Figure 6. Results from CQL3D-m simulations of BEAM for 10 MW of $45^{\circ }$ incident neutral-beam power $E_b=100$ keV split 70/30/10 in full/half/one-third energy components. Top left: the near-steady-state deuterium ion distribution function and the loss cone associated with just the magnetic field (dashed) and with the magnetic and electrostatic fields (solid). The ion distribution clearly has a confined warm ion species filling the low-velocity ambipolar hole. Top right: the electron distribution function and loss cones. Bottom row: profiles along the axis at $r=0$.

The steady-state radial profiles of electron density, and ion and electron temperatures are shown in figure 7(a). The injection geometry of the 100 keV neutral beam is adjusted to provide a radially broad source, with 5 MW input power for each of D and T beams. On the right-hand side of the figure, the deposited neutral-beam power rises to near a steady-state value of 8.7 MW. Electron density settles at $8.0\times 10^{19}\,{\rm m}^{-3}$. Power transfer from ions to electrons is 6.6 MW (separately tabulated), the remaining ion power being lost via charge exchange of ions and scattering into the loss cone.

Figure 7. Time-dependent CQL3D-m simulation with $45^{\circ }$ injection including synchrotron radiation for electron cooling but no alpha particle heating. (a) Radial profiles at $t=1.2$ s. The temperatures are 2/3 of the average energies. (b) Evolution of plasma parameters from initial Maxwellian ions and electrons. As the density increases, up to 9.7 MW of neutral-beam power, from the input 10 MW, is absorbed. Central electron density is shown ($n_e$). The value of $\beta$ increases to 0.2. Central $T_e$ increases to 6 keV. The D–T neutron power (6 MW) is 0.6 times the input neutral-beam power.

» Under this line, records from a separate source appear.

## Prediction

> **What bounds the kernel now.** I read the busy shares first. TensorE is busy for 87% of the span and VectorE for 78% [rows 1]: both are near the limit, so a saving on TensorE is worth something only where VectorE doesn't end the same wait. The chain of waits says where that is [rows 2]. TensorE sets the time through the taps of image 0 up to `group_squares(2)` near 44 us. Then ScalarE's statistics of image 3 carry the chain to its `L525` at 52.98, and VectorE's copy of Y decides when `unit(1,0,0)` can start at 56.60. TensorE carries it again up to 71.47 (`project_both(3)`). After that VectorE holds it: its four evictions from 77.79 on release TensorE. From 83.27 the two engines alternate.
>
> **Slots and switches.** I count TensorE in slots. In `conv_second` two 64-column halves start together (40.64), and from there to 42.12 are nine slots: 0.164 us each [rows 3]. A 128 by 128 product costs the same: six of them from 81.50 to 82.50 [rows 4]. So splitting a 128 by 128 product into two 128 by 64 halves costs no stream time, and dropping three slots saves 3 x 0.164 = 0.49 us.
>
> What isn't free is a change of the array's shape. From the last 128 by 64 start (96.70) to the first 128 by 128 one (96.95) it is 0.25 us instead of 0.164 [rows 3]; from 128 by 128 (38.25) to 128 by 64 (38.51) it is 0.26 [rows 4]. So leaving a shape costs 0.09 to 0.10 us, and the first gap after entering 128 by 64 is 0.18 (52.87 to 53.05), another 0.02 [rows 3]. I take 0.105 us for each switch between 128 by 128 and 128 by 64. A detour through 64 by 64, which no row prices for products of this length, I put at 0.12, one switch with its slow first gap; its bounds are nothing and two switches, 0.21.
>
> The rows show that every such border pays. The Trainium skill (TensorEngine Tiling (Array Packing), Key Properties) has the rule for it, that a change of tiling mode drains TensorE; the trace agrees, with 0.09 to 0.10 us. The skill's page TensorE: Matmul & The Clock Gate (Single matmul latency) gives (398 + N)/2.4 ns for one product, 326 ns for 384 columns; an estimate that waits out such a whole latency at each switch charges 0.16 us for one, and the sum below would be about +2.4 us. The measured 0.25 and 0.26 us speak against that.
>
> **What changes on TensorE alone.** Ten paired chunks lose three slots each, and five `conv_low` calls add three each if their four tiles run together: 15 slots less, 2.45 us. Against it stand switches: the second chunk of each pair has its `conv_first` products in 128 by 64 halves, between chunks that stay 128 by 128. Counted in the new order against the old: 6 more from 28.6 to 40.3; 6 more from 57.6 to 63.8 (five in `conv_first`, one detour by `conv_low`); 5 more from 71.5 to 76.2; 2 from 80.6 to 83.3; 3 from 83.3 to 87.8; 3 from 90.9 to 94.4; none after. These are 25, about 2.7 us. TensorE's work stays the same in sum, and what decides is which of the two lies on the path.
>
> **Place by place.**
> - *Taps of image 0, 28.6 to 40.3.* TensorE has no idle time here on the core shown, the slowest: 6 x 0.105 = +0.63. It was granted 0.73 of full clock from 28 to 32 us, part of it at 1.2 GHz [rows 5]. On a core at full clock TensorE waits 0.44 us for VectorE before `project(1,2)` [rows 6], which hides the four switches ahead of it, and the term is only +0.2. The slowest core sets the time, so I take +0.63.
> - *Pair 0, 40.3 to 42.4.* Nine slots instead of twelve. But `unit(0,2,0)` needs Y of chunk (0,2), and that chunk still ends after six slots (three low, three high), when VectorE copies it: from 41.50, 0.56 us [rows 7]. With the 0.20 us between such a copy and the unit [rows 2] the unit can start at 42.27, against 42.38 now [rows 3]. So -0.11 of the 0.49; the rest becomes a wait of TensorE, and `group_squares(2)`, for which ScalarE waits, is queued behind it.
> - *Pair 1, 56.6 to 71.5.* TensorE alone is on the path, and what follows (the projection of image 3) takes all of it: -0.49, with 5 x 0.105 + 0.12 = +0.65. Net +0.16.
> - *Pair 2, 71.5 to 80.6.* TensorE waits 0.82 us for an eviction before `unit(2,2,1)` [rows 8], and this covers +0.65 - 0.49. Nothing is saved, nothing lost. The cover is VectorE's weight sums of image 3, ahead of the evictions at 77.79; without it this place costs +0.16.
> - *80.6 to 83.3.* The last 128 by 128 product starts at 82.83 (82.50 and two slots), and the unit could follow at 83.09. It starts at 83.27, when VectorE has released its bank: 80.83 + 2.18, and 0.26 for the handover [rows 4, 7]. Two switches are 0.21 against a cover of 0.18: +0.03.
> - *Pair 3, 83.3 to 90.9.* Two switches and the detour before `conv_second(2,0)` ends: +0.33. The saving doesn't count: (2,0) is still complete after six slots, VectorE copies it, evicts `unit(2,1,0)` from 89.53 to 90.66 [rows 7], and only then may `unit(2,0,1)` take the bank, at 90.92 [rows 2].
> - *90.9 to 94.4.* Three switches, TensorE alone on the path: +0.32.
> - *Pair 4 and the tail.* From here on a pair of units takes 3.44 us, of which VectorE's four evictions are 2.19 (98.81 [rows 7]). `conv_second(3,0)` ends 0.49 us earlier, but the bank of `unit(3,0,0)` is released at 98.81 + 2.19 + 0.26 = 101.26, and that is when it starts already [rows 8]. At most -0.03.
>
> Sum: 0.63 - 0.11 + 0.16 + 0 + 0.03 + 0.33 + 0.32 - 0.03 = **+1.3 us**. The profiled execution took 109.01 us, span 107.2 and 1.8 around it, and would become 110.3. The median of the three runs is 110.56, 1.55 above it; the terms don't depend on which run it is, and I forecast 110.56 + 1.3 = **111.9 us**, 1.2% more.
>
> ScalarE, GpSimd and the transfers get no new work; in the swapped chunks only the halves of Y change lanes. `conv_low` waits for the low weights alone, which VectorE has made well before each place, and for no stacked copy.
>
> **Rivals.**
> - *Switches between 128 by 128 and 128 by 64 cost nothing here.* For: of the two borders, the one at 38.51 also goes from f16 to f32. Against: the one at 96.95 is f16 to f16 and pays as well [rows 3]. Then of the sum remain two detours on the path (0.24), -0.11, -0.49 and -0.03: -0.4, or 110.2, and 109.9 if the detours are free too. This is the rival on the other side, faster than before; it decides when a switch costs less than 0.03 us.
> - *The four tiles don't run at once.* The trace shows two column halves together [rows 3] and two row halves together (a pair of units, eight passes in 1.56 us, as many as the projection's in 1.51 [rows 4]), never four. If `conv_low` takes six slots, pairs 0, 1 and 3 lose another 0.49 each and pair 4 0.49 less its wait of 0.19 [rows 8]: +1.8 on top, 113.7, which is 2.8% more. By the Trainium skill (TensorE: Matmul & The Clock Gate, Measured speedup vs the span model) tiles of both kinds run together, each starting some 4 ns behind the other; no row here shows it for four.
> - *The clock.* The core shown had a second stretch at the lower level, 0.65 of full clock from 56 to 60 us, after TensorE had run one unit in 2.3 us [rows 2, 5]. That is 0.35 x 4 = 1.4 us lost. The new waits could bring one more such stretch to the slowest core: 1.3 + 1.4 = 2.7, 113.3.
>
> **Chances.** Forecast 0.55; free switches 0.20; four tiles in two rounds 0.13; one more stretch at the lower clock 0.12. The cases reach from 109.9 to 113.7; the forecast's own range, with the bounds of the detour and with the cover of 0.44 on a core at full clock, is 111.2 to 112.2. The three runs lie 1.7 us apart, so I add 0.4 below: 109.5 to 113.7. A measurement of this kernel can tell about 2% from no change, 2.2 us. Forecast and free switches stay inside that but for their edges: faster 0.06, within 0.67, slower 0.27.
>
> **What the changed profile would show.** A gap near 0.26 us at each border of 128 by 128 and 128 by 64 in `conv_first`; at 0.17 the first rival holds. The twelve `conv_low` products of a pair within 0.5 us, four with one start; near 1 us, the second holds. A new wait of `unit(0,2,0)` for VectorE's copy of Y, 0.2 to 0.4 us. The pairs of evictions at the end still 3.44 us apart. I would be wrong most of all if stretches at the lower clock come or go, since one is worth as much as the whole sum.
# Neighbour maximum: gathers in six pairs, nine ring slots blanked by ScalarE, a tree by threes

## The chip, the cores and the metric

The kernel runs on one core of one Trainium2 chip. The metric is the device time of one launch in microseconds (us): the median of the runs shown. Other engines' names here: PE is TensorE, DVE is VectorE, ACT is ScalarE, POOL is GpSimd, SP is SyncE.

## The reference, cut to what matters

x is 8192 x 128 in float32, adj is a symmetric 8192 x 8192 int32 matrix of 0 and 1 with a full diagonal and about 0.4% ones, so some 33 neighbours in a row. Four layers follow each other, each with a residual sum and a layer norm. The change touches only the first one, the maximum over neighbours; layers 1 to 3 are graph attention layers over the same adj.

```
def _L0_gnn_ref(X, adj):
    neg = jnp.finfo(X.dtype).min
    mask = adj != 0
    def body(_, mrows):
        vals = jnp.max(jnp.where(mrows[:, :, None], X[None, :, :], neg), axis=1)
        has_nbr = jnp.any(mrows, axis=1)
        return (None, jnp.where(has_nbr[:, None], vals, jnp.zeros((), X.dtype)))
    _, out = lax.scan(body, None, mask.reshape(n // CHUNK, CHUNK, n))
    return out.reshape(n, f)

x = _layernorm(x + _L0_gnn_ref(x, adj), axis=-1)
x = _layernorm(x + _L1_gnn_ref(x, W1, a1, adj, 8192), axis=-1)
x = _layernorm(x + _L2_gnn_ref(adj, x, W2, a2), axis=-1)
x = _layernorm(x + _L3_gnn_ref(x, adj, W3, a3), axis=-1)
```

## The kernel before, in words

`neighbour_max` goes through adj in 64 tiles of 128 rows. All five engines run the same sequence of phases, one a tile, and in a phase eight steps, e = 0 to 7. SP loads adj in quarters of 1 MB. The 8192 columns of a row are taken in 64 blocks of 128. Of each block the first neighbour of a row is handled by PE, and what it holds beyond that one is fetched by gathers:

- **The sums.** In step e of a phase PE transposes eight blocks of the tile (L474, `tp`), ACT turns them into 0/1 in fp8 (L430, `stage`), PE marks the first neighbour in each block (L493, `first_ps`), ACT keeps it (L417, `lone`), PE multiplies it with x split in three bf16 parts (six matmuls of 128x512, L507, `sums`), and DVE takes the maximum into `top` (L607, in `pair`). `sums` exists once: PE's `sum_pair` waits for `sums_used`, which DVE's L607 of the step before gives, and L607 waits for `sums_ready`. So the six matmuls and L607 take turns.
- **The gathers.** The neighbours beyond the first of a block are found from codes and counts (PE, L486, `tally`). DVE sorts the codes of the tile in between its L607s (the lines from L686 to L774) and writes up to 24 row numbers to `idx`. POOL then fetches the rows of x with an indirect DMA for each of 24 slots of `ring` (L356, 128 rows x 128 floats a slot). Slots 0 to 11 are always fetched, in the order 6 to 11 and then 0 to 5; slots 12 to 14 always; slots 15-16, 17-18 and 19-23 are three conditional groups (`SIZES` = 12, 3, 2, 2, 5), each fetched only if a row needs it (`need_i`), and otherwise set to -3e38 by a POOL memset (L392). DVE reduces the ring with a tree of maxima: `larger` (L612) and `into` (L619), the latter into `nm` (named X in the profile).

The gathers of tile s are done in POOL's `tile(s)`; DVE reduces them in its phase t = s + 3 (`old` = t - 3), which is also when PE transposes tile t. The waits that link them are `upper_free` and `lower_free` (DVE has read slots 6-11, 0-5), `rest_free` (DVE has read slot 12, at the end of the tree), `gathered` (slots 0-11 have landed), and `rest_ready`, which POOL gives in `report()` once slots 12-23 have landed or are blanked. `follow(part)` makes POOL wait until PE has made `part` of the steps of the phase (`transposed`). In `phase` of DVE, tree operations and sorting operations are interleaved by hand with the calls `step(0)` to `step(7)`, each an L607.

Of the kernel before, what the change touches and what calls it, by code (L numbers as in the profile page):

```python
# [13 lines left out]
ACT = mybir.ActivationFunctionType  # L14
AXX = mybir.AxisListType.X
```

Of the 6.6 MW of electron collisional heating by the ions, 2.0 MW is lost by synchrotron radiation (Brehmstrahlung is also included in the losses but is much less), and the remaining 4.6 MW passes into the loss cone. While high magnetic fields make the concept of BEAM possible, there is a trade-off as a high field increases the synchrotron emission $P_{{\rm synch}}\propto n T_e B^2$, cooling the electrons. Somewhat off-setting this drop in $T_e$, the collisional energy transfer from ions to electrons, proportional to $T_e^{-3/2}$, increases. The net result is that the neutron power is reduced by 10 % compared with the case where synchrotron radiation is omitted. This temperature reduction from synchrotron radiation is likely an over-prediction as CQL3D presently assumes the plasma is optically thin and all synchrotron radiation is lost. In reality, a substantial quantity of the synchrotron radiation emitted by the electrons will be reabsorbed.

The time evolutions of NBI power deposition, electron, $D+$ and $T+$ densities and effective temperatures are shown in figure 7(b); the near-stationary conditions being considered are met in around 1 s. The overall scientific gain $Q=P_{{\rm fus}}/P_{{\rm nbi},{\rm absorbed}}$ from the CQL3D-m simulation is $\sim$0.75, to be compared with a value of 0.6, scaling results from FBIS. Future work will include alpha particle heating and synchrotron radiation reabsorption, increasing $Q$ somewhat.

4. Magnetohydrodynamic stability

The principal challenge in developing the axisymmetric mirror is, and has always been, stabilizing the ‘flute’ or ‘interchange’ mode first described by Rosenbluth & Longmire (1957). Here we refer the reader to the recent review by Ryutov et al. (2011) (henceforth Ryutov11) on techniques for stabilizing the flute modes in axisymmetric systems and adopt their notation.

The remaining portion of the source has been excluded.